When we started building Ottly, we had a clear set of requirements: it had to be fast, reliable, and capable of running AI workloads at scale. Here is how we chose our stack.

Backend: Go with Chi Router

We chose Go for the API server. It gives us predictable performance, easy concurrency, and a tiny memory footprint. The Chi router keeps things simple without the overhead of a full framework.

Key backend components:

PostgreSQL (via Supabase) for persistent data
Redis for caching and real-time pub/sub
gRPC for communication with the worker service

Frontend: Next.js with App Router

Every Ottly product is a Next.js application using the App Router. This gives us server-side rendering for SEO, React Server Components for performance, and a clean file-based routing structure.

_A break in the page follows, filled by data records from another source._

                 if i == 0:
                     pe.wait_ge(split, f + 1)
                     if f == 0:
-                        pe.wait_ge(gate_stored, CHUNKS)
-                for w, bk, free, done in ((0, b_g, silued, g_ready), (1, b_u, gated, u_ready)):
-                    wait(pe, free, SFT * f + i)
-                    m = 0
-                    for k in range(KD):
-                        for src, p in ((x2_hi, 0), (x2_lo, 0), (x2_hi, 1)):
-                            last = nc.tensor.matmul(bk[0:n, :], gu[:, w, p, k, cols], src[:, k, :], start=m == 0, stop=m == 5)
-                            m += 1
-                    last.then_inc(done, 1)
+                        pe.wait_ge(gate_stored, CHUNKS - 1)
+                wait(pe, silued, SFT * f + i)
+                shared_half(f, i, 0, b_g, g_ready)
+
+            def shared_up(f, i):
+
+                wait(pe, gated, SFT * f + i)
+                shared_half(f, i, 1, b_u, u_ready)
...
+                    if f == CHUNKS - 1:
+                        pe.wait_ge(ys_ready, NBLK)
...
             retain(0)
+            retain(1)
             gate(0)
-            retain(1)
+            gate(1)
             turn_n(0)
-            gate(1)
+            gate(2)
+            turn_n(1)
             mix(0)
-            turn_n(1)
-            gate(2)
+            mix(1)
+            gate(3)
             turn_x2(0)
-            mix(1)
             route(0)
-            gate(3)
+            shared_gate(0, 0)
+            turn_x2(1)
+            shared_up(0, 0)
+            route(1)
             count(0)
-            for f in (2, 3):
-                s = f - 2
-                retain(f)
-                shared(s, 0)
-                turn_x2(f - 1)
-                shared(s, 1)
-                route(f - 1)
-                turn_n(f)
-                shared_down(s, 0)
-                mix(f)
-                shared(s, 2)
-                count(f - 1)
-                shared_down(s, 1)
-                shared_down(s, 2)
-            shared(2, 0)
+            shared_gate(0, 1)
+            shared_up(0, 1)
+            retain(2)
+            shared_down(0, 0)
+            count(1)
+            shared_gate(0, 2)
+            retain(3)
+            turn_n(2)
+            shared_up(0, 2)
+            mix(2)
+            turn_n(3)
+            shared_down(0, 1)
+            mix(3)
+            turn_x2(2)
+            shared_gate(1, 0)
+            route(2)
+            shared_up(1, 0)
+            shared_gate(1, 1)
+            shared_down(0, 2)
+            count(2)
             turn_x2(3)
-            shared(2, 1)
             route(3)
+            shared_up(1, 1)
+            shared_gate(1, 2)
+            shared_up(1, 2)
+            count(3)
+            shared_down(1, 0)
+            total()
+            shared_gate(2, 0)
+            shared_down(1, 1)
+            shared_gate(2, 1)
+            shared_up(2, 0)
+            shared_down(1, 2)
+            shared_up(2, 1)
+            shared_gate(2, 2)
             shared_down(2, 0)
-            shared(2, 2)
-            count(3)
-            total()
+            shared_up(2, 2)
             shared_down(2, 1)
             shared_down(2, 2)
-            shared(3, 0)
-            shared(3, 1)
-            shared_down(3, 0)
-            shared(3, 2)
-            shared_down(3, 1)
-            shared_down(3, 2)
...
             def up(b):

We use Tailwind CSS for styling and shadcn/ui as our component foundation. This lets us move fast while keeping a consistent design language across products.

AI Layer: Multi-Model Architecture

Ottly is not locked to a single AI provider. Our LLM abstraction layer supports OpenAI, Google Gemini, and Anthropic Claude. Users can switch models on the fly — different tasks benefit from different models.

The routing layer handles:

Model selection and fallback
Token counting and cost tracking
Streaming responses via Server-Sent Events

Worker: Python Sandbox

For workflow execution, we use a Python-based worker service connected via gRPC. Each execution runs in an isolated sandbox with resource limits, timeout handling, and automatic error recovery.

What We Learned

The biggest lesson: keep the architecture boring where it does not matter, and invest complexity only where it creates real value. Our AI routing and execution sandboxing are complex because they have to be. Everything else is deliberately simple.